怖くない怪談

 今から十年以上前の話。当時私は一人暮らしをしていた。朝は出勤時間に合わせたアラームで起きる。当時は毎晩酒を飲んでいたせいで毎朝寝起きは悪かった。

アラームが鳴るとスヌーズボタンを押してウトウトする。束の間の快楽である。たまに、ごくたま~に一度目のアラームで覚醒してスヌーズではなく停止ボタンを押す時があった。すぐに起き上がり支度に入れば問題ないのだが「何着ようかな~」とか「朝ごはん何食べよ⭐︎」などと布団の中でウダウダ考えてると十中八九二度寝する。これは日常に潜む罠である。誰が何のためにとかはわからんが罠。決して寝起きの自分を信じてはいけない。

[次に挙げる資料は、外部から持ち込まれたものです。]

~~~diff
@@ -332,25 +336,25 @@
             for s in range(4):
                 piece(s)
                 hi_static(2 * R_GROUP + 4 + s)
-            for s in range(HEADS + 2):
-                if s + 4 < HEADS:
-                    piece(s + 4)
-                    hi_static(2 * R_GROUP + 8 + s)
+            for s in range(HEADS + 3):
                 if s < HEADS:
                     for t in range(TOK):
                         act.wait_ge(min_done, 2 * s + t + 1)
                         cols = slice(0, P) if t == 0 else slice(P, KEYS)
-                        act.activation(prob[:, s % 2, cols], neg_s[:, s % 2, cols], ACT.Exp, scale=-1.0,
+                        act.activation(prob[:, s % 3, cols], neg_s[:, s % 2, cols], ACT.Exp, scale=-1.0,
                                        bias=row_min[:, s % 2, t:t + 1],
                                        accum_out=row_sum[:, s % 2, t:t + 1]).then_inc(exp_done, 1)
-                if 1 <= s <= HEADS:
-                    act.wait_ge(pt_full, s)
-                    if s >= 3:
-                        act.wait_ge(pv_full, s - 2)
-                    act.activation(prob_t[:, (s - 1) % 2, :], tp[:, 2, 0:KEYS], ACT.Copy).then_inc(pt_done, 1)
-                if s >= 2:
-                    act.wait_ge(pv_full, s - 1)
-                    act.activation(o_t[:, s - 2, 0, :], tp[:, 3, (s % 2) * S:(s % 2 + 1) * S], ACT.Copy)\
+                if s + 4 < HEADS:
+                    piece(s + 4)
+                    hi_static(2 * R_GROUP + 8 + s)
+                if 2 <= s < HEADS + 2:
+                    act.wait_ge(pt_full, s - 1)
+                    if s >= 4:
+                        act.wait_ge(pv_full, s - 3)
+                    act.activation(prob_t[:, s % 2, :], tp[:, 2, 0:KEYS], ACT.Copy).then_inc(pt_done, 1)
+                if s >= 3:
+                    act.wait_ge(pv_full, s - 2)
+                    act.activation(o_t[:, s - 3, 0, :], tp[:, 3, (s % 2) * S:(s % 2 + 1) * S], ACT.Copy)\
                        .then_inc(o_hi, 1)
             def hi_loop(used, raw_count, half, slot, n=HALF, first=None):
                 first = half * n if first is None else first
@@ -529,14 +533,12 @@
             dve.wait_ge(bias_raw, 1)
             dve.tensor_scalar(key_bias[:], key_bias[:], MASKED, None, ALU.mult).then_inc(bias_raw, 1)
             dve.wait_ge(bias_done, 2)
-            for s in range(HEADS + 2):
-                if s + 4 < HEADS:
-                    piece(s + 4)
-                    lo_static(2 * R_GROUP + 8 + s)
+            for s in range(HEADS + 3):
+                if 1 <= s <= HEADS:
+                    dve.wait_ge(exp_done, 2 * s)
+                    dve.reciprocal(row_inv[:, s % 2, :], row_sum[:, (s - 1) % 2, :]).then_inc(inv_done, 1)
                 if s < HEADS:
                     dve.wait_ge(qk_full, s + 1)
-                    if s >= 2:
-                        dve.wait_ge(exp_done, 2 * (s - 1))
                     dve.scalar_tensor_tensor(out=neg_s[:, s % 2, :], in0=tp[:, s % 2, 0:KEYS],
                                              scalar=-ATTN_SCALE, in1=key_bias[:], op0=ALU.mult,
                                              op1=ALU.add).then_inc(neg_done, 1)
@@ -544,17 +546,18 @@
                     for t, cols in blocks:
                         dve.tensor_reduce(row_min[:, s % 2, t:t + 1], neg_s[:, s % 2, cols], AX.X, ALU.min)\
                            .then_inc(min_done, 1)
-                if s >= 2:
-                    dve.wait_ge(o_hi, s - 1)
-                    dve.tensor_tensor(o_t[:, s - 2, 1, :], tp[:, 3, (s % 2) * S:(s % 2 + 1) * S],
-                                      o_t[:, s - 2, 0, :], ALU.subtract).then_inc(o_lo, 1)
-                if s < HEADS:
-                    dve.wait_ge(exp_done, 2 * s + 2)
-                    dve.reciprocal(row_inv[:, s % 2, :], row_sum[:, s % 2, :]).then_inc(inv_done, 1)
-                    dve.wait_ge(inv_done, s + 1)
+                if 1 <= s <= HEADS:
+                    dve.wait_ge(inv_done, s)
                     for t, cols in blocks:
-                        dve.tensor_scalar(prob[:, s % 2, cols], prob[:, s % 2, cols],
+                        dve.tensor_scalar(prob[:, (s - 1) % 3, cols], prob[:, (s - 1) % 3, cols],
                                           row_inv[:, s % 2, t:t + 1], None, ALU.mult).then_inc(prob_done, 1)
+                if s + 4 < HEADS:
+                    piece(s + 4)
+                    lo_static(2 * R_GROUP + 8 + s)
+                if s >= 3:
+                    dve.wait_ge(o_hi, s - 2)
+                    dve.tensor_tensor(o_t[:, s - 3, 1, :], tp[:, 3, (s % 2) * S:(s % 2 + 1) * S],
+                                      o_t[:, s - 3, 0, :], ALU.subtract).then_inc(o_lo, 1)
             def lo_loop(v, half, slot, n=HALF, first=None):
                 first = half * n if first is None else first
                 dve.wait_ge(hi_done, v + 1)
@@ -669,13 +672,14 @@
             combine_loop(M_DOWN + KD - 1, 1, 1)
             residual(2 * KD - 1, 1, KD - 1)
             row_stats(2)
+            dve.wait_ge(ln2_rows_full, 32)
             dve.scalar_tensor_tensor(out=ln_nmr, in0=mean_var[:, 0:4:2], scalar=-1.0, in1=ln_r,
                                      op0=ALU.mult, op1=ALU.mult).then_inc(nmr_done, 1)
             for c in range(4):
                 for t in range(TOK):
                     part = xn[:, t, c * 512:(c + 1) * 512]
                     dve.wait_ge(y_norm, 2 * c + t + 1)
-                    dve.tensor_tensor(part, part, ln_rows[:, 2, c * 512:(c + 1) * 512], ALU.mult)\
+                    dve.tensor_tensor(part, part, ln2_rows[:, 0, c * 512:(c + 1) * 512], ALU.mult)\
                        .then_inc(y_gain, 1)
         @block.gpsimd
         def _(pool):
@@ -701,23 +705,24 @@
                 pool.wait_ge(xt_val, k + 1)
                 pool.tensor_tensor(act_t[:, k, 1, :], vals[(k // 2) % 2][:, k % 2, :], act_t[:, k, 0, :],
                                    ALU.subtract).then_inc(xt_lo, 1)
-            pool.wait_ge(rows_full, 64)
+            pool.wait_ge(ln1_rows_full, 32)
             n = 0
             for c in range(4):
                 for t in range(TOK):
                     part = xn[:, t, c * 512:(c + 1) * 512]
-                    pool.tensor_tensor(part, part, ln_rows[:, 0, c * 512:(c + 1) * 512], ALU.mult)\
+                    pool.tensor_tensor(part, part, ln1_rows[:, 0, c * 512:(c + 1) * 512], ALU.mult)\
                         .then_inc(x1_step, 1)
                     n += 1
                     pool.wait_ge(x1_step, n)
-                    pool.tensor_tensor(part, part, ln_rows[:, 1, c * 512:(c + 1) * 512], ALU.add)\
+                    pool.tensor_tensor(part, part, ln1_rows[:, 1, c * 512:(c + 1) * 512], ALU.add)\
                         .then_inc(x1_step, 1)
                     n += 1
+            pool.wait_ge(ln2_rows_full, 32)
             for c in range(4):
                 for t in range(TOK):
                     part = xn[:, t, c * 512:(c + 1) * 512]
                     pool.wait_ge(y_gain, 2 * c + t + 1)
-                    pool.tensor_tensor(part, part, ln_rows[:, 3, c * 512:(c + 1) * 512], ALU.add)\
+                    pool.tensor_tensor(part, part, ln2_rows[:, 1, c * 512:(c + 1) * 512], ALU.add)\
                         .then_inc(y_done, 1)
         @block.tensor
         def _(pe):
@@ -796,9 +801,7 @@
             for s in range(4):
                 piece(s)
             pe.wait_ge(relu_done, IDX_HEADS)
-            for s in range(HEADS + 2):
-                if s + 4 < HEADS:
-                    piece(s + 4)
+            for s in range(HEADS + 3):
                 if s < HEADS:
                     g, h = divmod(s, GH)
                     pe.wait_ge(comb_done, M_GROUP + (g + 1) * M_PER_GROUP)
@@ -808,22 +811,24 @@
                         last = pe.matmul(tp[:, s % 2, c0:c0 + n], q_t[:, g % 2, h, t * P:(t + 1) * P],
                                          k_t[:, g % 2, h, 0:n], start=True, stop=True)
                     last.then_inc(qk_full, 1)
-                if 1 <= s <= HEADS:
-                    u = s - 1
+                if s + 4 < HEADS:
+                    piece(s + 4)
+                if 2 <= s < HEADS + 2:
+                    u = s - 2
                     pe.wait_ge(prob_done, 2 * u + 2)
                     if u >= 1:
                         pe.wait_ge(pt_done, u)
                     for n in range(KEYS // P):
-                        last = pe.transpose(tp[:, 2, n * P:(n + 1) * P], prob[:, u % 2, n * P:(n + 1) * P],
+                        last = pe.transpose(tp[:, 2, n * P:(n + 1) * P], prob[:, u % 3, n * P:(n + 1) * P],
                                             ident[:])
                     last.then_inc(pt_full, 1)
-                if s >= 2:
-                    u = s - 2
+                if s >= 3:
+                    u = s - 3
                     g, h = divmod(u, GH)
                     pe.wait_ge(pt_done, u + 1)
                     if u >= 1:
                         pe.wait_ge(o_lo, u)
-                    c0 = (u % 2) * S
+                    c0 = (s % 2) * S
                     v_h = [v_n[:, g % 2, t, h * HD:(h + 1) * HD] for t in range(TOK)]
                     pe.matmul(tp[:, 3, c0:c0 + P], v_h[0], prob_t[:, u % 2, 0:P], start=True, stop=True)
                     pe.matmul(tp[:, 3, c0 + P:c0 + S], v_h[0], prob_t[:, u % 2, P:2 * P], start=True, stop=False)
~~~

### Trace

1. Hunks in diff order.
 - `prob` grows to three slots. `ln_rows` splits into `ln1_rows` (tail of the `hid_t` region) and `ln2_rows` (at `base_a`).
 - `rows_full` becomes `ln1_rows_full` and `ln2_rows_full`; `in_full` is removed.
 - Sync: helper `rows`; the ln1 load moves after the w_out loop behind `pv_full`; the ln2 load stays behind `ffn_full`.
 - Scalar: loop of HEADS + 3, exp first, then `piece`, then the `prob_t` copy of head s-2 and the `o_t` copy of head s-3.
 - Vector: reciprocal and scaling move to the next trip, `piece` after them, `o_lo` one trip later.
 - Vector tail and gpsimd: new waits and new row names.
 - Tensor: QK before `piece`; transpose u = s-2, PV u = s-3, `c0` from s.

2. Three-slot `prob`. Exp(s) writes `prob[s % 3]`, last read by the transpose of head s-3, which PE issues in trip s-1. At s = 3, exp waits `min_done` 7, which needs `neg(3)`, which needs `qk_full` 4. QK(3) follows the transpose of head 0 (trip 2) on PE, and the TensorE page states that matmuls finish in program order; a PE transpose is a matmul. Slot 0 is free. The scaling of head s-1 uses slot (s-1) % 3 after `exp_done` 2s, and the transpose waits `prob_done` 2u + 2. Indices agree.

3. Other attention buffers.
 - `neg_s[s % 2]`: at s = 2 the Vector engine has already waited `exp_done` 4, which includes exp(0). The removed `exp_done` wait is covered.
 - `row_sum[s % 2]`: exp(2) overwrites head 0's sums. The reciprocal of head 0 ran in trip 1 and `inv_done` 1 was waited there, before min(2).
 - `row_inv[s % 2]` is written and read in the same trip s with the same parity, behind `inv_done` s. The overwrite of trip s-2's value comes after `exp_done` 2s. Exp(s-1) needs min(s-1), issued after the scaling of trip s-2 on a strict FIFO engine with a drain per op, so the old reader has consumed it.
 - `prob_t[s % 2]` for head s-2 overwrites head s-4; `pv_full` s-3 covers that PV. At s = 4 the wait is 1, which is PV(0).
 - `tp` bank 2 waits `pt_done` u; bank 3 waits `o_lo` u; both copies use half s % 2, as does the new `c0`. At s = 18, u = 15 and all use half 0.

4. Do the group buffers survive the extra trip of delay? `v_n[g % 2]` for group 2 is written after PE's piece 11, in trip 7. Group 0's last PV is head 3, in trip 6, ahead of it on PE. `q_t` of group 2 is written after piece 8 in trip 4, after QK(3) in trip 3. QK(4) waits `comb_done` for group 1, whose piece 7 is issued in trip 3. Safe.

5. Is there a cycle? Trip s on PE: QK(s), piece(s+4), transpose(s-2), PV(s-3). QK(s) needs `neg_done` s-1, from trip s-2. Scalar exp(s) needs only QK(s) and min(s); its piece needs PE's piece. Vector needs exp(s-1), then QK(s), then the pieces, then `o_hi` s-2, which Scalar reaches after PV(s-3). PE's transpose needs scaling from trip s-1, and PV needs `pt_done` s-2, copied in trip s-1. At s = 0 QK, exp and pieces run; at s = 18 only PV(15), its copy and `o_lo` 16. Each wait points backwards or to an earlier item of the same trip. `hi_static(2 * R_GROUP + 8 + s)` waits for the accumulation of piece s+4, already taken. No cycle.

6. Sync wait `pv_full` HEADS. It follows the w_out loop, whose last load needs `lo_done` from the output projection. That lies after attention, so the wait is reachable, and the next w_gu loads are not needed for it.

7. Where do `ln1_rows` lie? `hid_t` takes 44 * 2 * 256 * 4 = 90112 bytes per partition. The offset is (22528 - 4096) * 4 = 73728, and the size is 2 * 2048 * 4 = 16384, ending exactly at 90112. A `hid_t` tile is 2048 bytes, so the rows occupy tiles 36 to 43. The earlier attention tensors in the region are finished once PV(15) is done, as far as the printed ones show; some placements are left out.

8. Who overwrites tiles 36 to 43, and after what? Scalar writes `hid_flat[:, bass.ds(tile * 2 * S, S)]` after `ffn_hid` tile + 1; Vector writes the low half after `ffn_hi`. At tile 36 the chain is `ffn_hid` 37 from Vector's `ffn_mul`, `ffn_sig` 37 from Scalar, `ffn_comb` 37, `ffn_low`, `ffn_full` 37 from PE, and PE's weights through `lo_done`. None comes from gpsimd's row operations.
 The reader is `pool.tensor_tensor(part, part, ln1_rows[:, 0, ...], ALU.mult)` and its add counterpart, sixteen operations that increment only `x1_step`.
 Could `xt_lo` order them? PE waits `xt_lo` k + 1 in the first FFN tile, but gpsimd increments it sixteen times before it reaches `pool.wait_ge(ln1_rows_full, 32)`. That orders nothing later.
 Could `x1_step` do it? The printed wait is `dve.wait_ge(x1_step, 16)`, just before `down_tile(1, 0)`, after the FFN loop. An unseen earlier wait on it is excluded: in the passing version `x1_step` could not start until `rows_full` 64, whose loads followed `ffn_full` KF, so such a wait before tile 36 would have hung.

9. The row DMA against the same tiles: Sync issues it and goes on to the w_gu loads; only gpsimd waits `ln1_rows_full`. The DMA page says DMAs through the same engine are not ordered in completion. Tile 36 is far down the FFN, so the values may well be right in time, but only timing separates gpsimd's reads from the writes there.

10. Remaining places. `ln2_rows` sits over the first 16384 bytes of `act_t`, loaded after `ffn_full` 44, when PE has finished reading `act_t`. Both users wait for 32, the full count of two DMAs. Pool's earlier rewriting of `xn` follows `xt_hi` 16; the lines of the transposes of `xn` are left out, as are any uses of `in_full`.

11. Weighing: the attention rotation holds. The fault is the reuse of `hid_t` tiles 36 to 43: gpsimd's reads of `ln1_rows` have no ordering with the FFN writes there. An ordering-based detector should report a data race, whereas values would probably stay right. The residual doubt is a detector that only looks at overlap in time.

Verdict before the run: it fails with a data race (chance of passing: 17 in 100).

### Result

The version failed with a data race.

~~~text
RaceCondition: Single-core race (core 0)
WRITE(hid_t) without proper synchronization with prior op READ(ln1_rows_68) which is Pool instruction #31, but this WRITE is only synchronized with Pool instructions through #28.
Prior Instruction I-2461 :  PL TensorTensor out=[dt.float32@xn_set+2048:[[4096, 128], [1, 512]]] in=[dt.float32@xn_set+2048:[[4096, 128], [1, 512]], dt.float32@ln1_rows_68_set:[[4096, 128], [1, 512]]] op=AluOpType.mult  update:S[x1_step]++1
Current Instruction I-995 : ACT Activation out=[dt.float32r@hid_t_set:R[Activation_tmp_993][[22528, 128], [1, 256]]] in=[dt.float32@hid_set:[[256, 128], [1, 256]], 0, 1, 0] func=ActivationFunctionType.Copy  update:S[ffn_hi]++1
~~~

ある日の朝、例によってこの罠に引っ掛かってしまった。停止ボタンを押した私は布団の中で夢とうつつを彷徨っていた。と、その時ふいに肩を叩かれた。うつ伏せに寝る私の肩を何者かが叩いたのだ。「誰っ!?」いっきに現実に引き戻された。飛び起き振り返るがもちろん誰もいない。叩かれた感触はリアル。手のひらで叩かれた感じではなく、親指を除く四本の指先でトントンと叩く感じ。爪が当たるみたいな。何?誰?疑問はあるが怖さはなかった。だって起こしてくれた。優しい~!守護霊様?ご先祖様?亡くなった身内?天使か?もしや未来の自分?想像や妄想は尽きない。